Believe me, i know all about SD's possible customization and tweaks.
I would still easily put both ahead of the base models. You won't match the quality of those models without finetuning. When you do fine-tune, it'll be for a particular aesthetic and you won't match them in terms of prompt understanding and adherence.
I don't know, what I saw in there (particularly with the haunted house) was a far broader POTENTIAL RANGE of outputs. I get that they were cheesier outputs, but it seems to me that those outputs were just as capable of coming from the other 'AIs'… if you let them.

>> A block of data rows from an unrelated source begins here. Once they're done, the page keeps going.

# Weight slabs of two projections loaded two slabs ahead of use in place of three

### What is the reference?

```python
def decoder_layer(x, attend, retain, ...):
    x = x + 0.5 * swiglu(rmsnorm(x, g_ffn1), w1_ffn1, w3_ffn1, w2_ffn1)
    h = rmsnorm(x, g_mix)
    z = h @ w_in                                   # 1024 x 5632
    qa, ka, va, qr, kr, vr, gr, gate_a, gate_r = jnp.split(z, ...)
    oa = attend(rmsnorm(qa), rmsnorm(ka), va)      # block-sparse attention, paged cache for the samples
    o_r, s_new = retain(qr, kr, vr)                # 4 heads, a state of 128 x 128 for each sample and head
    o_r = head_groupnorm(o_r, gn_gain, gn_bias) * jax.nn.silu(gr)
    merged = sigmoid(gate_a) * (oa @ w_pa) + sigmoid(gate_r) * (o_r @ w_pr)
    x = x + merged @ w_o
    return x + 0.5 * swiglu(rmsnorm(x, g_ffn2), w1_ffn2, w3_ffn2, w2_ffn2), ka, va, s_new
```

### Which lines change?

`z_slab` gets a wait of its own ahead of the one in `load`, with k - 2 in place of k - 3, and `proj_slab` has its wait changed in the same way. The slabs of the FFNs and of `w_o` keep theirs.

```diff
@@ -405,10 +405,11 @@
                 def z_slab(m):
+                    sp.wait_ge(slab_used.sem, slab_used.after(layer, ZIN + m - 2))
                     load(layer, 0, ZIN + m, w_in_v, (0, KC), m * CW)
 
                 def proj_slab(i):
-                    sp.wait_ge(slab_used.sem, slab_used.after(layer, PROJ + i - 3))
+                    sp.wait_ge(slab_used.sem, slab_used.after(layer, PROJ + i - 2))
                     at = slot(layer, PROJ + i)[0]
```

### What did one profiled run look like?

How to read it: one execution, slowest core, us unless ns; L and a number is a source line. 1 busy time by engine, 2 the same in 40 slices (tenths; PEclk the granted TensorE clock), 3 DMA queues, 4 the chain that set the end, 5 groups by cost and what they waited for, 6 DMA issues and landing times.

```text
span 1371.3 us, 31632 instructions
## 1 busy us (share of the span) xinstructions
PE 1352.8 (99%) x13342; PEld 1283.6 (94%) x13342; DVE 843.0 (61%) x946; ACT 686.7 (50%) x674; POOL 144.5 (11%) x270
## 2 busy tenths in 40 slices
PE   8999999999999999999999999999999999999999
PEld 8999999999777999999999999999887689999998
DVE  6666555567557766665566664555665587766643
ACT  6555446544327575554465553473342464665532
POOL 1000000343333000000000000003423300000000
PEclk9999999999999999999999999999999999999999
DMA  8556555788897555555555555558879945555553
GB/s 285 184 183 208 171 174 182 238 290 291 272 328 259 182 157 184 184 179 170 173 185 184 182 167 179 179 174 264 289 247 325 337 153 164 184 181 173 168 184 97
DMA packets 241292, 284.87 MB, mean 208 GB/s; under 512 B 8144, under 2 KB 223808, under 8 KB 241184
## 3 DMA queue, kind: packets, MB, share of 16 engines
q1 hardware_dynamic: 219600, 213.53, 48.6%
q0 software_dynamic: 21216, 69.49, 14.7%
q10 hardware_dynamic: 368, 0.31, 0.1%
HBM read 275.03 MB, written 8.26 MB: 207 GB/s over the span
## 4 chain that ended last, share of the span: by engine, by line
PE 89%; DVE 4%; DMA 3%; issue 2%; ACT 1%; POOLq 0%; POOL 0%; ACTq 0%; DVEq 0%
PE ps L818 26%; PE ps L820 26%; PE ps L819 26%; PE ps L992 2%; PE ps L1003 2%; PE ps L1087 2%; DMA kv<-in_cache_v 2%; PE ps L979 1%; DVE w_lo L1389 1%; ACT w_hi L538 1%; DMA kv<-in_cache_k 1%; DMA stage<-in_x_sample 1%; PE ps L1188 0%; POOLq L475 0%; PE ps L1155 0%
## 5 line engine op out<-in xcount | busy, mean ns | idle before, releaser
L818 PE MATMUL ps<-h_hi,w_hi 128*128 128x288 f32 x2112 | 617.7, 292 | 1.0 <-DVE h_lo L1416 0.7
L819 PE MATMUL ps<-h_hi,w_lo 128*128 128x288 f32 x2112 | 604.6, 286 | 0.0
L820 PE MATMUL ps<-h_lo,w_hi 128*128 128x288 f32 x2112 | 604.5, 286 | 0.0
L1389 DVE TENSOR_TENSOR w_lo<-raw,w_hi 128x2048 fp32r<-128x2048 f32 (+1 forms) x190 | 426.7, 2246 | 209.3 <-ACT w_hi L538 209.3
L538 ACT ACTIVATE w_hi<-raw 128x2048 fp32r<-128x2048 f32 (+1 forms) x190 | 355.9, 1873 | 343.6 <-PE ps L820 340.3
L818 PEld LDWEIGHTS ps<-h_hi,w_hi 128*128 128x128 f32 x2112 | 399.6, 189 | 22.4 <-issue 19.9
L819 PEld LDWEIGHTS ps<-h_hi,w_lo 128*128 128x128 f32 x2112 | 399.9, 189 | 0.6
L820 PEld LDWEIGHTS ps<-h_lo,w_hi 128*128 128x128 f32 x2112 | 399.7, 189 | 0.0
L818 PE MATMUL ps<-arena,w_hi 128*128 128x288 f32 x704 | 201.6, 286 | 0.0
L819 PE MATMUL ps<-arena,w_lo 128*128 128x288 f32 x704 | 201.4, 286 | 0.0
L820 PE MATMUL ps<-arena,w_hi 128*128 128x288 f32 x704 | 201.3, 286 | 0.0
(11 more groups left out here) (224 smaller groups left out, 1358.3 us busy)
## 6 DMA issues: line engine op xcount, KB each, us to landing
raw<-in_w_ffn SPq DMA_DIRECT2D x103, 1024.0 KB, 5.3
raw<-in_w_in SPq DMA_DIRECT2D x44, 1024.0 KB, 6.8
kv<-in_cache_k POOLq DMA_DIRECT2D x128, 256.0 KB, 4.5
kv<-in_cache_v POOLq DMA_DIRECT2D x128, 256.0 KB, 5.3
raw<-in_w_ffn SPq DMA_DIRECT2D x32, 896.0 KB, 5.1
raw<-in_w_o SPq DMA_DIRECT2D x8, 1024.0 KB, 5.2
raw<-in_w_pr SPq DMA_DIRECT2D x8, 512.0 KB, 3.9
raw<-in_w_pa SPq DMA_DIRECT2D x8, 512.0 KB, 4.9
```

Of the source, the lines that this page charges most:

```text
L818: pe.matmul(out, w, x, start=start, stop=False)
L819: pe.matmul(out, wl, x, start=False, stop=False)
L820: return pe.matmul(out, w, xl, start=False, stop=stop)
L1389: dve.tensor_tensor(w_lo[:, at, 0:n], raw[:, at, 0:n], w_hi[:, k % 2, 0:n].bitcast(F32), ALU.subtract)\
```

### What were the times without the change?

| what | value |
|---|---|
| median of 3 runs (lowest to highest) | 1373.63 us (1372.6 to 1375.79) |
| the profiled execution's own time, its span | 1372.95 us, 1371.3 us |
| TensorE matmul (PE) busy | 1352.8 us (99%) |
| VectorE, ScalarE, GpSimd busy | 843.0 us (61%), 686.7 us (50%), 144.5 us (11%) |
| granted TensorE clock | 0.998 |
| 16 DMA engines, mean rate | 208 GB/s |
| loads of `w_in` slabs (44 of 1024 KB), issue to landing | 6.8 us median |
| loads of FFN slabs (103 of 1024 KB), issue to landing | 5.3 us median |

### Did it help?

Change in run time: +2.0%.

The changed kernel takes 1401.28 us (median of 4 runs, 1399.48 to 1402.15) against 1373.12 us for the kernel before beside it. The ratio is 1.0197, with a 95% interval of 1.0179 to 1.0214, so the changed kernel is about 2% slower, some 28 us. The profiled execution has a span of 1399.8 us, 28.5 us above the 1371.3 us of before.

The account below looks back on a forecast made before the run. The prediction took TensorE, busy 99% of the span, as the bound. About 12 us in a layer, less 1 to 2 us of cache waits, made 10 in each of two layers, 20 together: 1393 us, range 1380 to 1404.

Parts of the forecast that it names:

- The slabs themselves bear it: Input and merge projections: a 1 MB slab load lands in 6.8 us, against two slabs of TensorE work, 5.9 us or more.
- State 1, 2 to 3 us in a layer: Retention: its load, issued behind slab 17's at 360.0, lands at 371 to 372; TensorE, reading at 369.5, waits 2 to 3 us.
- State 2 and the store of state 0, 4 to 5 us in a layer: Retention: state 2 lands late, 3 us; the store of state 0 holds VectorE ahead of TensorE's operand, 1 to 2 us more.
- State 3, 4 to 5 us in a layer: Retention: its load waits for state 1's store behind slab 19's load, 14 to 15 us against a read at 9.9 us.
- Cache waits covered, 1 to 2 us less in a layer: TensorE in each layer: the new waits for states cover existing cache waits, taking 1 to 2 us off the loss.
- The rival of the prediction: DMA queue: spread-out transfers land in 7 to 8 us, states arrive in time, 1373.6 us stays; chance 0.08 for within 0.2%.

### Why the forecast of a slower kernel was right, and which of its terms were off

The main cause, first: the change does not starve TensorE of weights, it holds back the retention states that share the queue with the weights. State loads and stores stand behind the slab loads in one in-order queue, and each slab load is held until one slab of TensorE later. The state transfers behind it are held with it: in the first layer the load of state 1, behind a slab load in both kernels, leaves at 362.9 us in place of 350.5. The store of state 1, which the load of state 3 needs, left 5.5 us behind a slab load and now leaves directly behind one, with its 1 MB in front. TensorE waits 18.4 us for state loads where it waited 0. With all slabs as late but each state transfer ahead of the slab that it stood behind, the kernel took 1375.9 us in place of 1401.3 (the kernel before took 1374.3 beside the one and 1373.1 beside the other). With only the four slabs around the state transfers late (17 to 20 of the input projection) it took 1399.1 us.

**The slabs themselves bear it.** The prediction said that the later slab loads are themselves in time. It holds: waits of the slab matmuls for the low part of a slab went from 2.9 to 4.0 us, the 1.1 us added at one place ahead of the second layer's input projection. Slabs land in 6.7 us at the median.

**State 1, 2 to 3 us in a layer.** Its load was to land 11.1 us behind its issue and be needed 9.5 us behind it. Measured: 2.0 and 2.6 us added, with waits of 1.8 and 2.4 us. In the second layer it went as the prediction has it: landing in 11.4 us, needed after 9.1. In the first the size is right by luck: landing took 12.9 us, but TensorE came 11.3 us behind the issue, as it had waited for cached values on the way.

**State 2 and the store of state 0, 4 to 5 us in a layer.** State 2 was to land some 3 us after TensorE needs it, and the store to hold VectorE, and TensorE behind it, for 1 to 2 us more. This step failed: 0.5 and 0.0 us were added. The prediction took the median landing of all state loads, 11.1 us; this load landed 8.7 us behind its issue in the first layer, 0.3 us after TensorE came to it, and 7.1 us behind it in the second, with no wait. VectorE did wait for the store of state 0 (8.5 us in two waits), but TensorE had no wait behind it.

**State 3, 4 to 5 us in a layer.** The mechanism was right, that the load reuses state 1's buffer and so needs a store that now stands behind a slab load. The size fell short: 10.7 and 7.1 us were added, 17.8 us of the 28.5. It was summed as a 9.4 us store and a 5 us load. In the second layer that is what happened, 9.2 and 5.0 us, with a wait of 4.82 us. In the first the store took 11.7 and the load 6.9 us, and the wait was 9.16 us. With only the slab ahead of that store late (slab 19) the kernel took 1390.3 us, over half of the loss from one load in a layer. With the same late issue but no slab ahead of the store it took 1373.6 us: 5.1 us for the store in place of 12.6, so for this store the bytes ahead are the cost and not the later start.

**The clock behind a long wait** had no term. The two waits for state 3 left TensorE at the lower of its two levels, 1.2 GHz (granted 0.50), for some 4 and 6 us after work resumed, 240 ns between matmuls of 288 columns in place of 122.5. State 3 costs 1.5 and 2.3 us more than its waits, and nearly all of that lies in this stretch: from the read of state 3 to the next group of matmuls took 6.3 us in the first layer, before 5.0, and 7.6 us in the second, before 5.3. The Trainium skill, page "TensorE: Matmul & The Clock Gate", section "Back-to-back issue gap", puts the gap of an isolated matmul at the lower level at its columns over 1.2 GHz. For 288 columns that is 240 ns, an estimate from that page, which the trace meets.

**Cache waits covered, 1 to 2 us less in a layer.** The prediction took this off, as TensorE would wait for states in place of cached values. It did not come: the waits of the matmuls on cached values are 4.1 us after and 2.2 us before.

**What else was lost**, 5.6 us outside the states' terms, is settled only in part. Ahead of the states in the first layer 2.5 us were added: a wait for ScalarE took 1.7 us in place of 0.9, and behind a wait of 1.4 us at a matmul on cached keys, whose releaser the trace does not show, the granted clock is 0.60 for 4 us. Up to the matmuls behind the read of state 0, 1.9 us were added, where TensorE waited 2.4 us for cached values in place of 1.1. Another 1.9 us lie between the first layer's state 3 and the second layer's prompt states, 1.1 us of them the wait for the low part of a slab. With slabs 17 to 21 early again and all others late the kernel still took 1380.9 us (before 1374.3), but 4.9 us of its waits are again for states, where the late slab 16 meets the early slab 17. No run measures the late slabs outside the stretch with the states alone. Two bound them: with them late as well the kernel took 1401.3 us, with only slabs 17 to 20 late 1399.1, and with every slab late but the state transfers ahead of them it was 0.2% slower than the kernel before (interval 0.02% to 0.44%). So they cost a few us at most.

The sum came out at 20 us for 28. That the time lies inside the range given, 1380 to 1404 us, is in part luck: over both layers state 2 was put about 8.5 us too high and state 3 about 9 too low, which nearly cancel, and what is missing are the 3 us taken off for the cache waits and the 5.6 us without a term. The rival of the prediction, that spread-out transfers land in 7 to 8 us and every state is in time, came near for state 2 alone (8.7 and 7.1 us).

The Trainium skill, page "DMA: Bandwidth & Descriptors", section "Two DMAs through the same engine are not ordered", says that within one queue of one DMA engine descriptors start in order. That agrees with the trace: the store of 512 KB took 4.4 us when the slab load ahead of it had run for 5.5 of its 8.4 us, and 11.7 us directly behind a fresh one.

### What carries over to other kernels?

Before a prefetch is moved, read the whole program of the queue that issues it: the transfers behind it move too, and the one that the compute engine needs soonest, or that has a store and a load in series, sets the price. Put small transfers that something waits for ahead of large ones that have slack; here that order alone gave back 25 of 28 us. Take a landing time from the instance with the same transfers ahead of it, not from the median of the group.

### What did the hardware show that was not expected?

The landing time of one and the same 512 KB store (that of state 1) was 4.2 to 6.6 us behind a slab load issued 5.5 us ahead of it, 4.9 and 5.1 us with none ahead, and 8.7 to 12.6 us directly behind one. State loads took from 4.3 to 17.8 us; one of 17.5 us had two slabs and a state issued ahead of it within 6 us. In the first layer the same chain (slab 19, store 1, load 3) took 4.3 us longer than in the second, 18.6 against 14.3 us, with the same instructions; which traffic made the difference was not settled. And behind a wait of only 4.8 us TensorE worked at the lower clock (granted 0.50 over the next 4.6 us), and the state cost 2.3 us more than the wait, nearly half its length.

It's like each of these has a hidden giant pile of negative prompts, or additional positive prompts, that greatly narrow down the range of output. There are contexts where the Dall-E 'spoopy haunted house ooooo!' imagery would be exactly right… like 'show me halloweeny stock art'.
That haunted house prompt didn't explicitly SAY 'oh, also make it look like it's a photo out of a movie and make it look fantastic'. But something in the more 'competitive' AIs knew to go for that. So if you wanted to go for the spoopy cheesey 'collective unconscious' imagery, would you have to force the more sophisticated AIs to go against their hidden requirements?
Mind you if you added 'halloween postcard from out of a cheesey old store' and suddenly the other ones were doing that vibe six times better, I'd immediately concede they were in fact that much smarter. I've seen that before, too, in different Stable Diffusion models. I'm just saying that the consistency of output in the 'smarter' ones can also represent a thumb on the scale.
They've got to compete by looking sophisticated, so the 'Greg Rutkowskification' effect will kick in: you show off by picking a flashy style to depict rather than going for something equally valid, but less commercial.
It's not just about the haunted house. Just look at the DALLE-2 living room pictures closely. None of it makes any sense. And we're not even talking of subtle details, all of the first three pictures have a central object that the eye should be drawn to that's just a total mess. (The table that's being subsumed by a bunch of melting brown chairs in the first one, the i-don't-even-know-what that seems to be the second picture, and the whatever-this-is on the blue carpet.)
OpenAI screwed up that one by trying to control it. StableDiffusion on the other hand, gives me hope that AI can be high quality and open(not only in name).
Can't wait to have something like StableDiffusion but for LLMs.